Department of General Practice & Nursing Science, Julius Centre for Health Sciences and Primary Care, University Medical Centre Utrecht Utrecht University, Utrecht, The Netherlands.
Department of Epidemiology, Julius Centre for Health Sciences and Primary Care, University Medical Centre Utrecht Utrecht University, Utrecht, The Netherlands.
BMC Prim Care. 2024 Mar 27;25(1):101. doi: 10.1186/s12875-024-02347-y.
In out-of-hours primary care (OHS-PC), semi-automatic decision support tools are often used during telephone triage. In the Netherlands, the Netherlands Triage Standard (NTS) is used. The NTS is mainly expert-based and evidence on the diagnostic accuracy of the NTS' urgency allocation against clinically relevant outcomes for patients calling with shortness of breath (SOB) is lacking.

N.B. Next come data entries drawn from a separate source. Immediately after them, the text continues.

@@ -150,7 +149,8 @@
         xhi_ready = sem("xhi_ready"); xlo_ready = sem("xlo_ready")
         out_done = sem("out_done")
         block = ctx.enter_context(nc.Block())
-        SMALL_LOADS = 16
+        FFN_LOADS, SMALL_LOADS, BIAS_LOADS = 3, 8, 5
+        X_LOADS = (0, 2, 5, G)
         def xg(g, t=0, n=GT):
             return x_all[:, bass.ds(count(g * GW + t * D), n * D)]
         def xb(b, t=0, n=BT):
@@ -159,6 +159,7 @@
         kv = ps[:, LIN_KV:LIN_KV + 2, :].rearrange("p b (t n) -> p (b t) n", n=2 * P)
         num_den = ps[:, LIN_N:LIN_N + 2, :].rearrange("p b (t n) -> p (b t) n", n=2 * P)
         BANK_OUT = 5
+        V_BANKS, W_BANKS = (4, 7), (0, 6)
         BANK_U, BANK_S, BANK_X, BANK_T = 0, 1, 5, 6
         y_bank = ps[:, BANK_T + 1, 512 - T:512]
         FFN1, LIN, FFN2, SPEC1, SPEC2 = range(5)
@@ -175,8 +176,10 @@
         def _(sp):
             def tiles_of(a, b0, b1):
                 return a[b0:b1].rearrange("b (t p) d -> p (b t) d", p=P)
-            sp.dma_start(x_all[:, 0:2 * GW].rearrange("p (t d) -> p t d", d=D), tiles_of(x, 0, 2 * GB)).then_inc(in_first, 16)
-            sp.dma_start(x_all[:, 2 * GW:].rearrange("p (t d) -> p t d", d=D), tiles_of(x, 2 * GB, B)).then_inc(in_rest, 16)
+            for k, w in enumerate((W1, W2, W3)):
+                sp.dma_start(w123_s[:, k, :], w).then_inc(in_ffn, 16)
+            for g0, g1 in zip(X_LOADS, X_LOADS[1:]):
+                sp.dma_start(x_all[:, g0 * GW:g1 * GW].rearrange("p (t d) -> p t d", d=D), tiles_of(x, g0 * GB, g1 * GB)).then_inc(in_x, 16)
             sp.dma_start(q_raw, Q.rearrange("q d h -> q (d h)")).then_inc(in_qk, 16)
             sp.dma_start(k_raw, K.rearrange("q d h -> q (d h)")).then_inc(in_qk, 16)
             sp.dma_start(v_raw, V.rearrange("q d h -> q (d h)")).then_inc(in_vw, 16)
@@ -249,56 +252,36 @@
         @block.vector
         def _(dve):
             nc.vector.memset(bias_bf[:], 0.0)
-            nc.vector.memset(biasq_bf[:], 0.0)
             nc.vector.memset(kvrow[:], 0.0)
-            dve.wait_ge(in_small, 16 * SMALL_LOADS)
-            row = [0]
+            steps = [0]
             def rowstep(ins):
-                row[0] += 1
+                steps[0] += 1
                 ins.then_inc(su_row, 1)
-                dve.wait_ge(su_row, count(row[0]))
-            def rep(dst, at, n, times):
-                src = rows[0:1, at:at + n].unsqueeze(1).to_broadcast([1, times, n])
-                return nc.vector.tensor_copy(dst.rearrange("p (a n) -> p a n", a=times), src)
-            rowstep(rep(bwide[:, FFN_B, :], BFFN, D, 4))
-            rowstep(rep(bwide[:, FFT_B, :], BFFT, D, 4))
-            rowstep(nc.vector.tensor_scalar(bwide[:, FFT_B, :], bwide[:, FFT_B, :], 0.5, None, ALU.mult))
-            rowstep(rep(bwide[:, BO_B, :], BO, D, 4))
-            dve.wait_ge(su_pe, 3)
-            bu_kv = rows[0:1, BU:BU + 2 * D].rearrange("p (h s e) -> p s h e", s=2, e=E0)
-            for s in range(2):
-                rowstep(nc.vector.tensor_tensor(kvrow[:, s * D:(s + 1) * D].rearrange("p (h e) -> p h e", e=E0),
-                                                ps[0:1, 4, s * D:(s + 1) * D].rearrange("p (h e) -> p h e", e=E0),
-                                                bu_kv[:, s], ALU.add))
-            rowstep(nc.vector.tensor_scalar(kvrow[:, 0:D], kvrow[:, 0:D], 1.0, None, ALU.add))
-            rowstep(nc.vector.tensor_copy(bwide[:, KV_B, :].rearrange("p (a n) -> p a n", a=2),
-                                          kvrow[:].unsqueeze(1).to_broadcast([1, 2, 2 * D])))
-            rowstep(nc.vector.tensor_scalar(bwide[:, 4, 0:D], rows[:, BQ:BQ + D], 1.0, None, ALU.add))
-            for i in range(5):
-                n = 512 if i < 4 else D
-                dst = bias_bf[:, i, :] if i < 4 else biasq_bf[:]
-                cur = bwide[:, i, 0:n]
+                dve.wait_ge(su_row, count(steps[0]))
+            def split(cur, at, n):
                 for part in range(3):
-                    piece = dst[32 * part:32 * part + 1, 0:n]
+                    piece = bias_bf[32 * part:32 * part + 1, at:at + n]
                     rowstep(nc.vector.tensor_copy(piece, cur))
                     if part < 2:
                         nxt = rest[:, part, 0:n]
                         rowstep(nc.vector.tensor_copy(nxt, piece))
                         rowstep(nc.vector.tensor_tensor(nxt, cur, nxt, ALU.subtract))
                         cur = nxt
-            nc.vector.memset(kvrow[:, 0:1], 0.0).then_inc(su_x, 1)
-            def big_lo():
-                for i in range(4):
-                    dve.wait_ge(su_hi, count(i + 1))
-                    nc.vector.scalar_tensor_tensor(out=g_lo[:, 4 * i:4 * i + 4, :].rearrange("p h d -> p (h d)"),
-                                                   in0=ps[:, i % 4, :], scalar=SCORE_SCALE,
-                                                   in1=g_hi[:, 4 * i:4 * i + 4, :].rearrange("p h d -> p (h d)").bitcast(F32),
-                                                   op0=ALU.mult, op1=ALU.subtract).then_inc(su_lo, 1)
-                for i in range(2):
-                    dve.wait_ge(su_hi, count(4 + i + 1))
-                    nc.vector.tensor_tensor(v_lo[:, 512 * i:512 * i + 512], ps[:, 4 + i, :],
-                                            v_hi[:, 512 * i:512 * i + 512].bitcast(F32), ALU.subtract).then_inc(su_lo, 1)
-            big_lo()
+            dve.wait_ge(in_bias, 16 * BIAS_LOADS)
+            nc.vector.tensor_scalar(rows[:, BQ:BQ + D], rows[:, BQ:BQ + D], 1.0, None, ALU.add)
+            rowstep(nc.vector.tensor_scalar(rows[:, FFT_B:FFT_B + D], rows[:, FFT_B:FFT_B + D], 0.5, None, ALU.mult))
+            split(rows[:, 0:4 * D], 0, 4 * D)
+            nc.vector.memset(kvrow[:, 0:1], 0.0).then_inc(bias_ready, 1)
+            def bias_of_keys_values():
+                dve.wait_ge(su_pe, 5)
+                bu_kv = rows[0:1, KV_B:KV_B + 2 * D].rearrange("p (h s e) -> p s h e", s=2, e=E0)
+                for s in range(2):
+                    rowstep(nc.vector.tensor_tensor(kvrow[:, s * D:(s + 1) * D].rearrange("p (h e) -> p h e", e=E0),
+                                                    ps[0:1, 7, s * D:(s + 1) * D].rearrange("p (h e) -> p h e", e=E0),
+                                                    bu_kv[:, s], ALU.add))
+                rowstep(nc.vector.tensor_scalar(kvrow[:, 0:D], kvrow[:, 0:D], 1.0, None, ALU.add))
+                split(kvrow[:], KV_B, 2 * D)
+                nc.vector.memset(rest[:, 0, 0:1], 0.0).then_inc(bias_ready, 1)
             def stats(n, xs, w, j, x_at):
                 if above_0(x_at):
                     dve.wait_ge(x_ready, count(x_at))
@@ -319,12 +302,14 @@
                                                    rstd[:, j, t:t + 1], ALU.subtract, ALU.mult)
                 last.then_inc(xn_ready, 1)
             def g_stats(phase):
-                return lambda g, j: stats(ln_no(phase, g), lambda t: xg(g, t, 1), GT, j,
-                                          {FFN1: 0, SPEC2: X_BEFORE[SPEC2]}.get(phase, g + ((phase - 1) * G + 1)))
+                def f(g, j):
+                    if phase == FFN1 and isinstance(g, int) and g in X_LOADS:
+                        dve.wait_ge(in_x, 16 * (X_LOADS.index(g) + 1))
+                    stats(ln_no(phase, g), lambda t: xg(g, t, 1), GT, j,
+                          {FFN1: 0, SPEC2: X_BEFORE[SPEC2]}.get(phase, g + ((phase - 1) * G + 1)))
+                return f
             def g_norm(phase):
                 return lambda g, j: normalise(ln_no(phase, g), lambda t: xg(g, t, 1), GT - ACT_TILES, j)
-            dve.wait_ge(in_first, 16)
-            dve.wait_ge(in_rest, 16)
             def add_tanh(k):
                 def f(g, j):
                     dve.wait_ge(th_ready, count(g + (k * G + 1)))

We included data from adults (≥18 years) who contacted two large Dutch OHS-PC centres for SOB between 1 September 2020 and 31 August 2021 and whose follow-up data about final diagnosis could be retrieved from their own general practitioner (GP). The diagnostic accuracy (sensitivity and specificity with corresponding 95% confidence intervals (CI)) of the NTS' urgency levels (high (U1/U2) versus low (U3/U4/U5) and 'final' urgency levels (including overruling of the urgency by triage nurses or supervising general practitioners (GPs)) was determined with life-threatening events (LTEs) as the reference. LTEs included, amongst others, acute coronary syndrome, pulmonary embolism, acute heart failure and severe pneumonia.

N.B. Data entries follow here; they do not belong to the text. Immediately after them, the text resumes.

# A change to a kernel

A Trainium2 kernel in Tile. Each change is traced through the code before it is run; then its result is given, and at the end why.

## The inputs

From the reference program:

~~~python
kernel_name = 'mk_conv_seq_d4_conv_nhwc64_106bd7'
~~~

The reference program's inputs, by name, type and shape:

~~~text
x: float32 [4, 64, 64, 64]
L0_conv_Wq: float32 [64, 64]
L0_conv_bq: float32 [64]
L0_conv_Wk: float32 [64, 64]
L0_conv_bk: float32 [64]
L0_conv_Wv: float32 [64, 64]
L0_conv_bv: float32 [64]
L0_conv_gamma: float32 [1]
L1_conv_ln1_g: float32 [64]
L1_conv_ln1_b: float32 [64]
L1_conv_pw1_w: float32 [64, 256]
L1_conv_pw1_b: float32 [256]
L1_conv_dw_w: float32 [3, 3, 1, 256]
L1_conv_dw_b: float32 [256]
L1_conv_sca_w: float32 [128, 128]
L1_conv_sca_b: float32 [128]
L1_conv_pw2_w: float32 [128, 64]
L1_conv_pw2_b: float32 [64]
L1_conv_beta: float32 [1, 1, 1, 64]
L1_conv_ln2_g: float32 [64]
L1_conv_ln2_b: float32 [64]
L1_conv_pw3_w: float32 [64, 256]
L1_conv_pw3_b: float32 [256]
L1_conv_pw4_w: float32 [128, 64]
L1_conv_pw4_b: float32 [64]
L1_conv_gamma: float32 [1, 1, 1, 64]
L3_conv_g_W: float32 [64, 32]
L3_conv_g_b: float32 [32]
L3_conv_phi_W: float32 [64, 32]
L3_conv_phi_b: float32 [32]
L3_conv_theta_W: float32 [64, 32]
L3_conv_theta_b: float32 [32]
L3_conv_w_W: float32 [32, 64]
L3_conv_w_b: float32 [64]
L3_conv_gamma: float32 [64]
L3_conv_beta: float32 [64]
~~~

Out of 2012 eligible triage calls, we could include 1833 adults with SOB who called the OHS-PC, mean age 53.3 (SD 21.5) years, 55.5% female, and 16.6% showed to have had a LTE. Most often severe COVID-19 infection (6.0%), acute heart failure (2.6%), severe COPD exacerbation (2.1%) or severe pneumonia (1.9%). The NTS urgency level had a sensitivity of 0.56 (95% CI 0.50-0.61) and specificity of 0.61 (95% CI 0.58-0.63). Overruling of the NTS' urgency allocation by triage nurses and/or supervising GPs did not impact sensitivity (0.56 vs. 0.54, p = 0.458) but slightly improved specificity (0.61 vs. 0.65, p < 0.001).
The semi-automatic decision support tool NTS performs poorly with respect to safety (sensitivity) and efficiency (specificity) of urgency allocation in adults calling Dutch OHS-PC with SOB. There is room for improvement of telephone triage in patients calling OHS-PC with SOB.
The Netherlands Trial Register, number: NL9682 .
在非工作时间的初级保健(OHS-PC)中,电话分诊期间经常使用半自动决策支持工具。在荷兰,使用的是荷兰分诊标准(NTS)。NTS 主要基于专家意见,缺乏关于 NTS 紧急分配对因呼吸急促(SOB)呼叫患者的临床相关结局的诊断准确性的证据。
我们纳入了 2020 年 9 月 1 日至 2021 年 8 月 31 日期间,两名荷兰大型 OHS-PC 中心因 SOB 联系的成年人(≥18 岁)的数据,并且可以从他们自己的全科医生(GP)处检索到关于最终诊断的随访数据。使用危及生命的事件(LTEs)作为参考,确定 NTS 紧急程度(高(U1/U2)与低(U3/U4/U5)和“最终”紧急程度(包括分诊护士或监督全科医生(GP)对紧急程度的推翻)的诊断准确性(敏感性和特异性及其相应的 95%置信区间(CI))。LTEs 包括急性冠状动脉综合征、肺栓塞、急性心力衰竭和严重肺炎等。
在 2012 名符合条件的分诊电话中,我们纳入了 1833 名因 SOB 呼叫 OHS-PC 的成年人,平均年龄为 53.3(21.5)岁,55.5%为女性,16.6%显示有 LTE。最常见的是严重 COVID-19 感染(6.0%)、急性心力衰竭(2.6%)、严重 COPD 加重(2.1%)或严重肺炎(1.9%)。NTS 紧急程度的敏感性为 0.56(95%CI 0.50-0.61),特异性为 0.61(95%CI 0.58-0.63)。分诊护士和/或监督全科医生推翻 NTS 紧急程度分配对敏感性没有影响(0.56 与 0.54,p=0.458),但特异性略有提高(0.61 与 0.65,p<0.001)。
在荷兰 OHS-PC 因 SOB 呼叫的成年人中,半自动决策支持工具 NTS 在紧急程度的安全性(敏感性)和效率(特异性)方面表现不佳。在因 SOB 呼叫 OHS-PC 的患者中,电话分诊仍有改进的空间。
荷兰试验注册处,编号:NL9682。